The Swamp King, By Laura Diaz de Arce



Once there was a rickety, old house between a large orange grove and an ancient hidden swamp. It was a small cottage that sat on stilts to account for the times the nearby river flooded. It always seemed a little unsteady, and if a hard storm came, the walls would creak and the house would sway this way and that. The people who lived inside could live and die by the strength of the storm, always fearing that a harsh one would blow them over.

This cottage sat next to an orange grove, when the wind blew west the air would smell like sweet fresh citrus. But when the wind blew east, it would be the hot, moss-ridden breeze of untamed wet air and decay. The swamp had a fierce reputation for the people who lived near it. It was filled with poisonous snakes, alligators, and predators of all kinds. If the rain came there was no safety from the climbing waters. More than one hunter had disappeared in that swamp looking for game, and search parties were often too afraid to go near. They said that in that swamp was a cursed King, who reigned over the wilderness and kept people at bay. That this Swamp King traded in fearsome and unruly magic that ran amok in and around the swamp.
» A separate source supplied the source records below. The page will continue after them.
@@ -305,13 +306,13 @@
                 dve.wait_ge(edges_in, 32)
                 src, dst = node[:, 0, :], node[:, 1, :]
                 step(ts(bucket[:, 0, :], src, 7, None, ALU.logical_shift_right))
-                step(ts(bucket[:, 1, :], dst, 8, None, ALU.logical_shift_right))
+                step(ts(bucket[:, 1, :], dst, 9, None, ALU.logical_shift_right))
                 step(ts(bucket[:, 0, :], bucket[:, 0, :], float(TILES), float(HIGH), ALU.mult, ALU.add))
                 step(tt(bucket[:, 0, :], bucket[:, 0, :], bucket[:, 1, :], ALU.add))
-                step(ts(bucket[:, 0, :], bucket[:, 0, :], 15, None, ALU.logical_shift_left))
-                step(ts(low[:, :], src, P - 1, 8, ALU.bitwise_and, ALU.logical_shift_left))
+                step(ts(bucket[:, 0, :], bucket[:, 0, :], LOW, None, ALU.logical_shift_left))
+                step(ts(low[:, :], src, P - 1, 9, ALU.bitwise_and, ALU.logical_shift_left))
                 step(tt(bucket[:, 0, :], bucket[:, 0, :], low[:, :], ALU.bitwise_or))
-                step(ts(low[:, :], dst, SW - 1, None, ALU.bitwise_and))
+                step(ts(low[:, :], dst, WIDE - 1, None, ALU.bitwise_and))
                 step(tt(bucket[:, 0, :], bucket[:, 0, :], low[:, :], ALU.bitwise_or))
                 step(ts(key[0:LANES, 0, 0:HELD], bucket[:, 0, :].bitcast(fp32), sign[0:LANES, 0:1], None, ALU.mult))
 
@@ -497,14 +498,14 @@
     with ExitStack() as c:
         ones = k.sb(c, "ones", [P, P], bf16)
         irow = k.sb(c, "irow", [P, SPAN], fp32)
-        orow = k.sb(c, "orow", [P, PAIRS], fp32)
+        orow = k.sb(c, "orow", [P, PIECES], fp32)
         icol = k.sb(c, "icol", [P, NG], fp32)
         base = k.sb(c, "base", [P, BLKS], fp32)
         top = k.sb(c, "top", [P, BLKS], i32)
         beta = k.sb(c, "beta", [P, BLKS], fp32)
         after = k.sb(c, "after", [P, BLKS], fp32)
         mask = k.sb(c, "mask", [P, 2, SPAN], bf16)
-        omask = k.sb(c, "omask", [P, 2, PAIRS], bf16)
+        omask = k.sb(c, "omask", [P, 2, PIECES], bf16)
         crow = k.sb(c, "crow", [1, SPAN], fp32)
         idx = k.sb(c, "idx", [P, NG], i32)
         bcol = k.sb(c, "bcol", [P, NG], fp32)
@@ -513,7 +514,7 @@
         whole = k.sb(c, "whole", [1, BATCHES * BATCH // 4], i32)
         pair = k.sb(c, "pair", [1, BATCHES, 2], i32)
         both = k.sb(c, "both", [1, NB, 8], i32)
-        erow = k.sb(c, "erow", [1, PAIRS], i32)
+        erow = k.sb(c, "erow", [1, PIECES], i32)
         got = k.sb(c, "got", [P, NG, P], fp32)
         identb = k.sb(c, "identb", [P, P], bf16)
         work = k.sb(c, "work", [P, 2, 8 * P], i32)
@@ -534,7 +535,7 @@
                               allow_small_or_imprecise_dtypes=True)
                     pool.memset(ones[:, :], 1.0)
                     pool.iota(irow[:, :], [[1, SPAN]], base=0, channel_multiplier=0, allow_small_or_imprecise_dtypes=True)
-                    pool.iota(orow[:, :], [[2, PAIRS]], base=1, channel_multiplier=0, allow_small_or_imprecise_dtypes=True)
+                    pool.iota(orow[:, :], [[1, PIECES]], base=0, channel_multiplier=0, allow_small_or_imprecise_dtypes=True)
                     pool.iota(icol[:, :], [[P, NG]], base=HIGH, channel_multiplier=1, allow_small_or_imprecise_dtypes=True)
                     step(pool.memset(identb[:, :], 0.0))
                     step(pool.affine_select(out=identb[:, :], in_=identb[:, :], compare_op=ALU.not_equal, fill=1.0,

In that rotting little cottage lived Silvia and her step-father. While most fathers love their daughters, and most daughters love them back, Silvia and her step-father carried no such affection. Silvia's father was as cruel to Silvia as he had been to her mother when she was alive. When Silvia's mother had finally dared to try to leave, promising Silvia that she would come back to her, she was found frozen by a mysterious spell a mile away from the cottage. In her worst nightmares, Silvia still remembered her mother's horrified face behind that strange block of ice that refused to melt in the heat of summer. Silvia desperately wanted to escape herself, but she feared she'd be frozen as well, or worse. That fear kept her imprisoned to her step-father, frightened of the beasts and wild magic that lay out there.

Until one day that fear could no longer keep her safe from the ever-lingering gaze of him. In that years since her mother had passed, Silvia had grown into a beautiful young woman. She had delicate long limbs like the roots of a mangrove and lips as red as a scarlet snake's collar. Her dark hair trailed behind her like as the leaves of a willow as she swept and did the cleaning. Silvia had a habit of sneaking off and climbing up the orange trees like a spider to gorge herself on the fresh sweet fruit. One day, with the juice of the fruit on her chin, while the wind blew east, Silvia's step-father grabbed her wrist, looked her in the eye and said, “You know, you look a lot like your mother when we met.”

That night under the large, low-hanging full-moon, Silvia decided that she needed to get away. Despite her overwhelming fear of rogue curses or fearsome creatures, she crept out of the cottage and gazed at the shadowed lands. If she went east into the orange grove, she could easily be caught by her wicked step-father. In the west, the swamp's moonlit pine trees beckoned. Those branches seemed to call to her while they swayed in the night-summer breeze.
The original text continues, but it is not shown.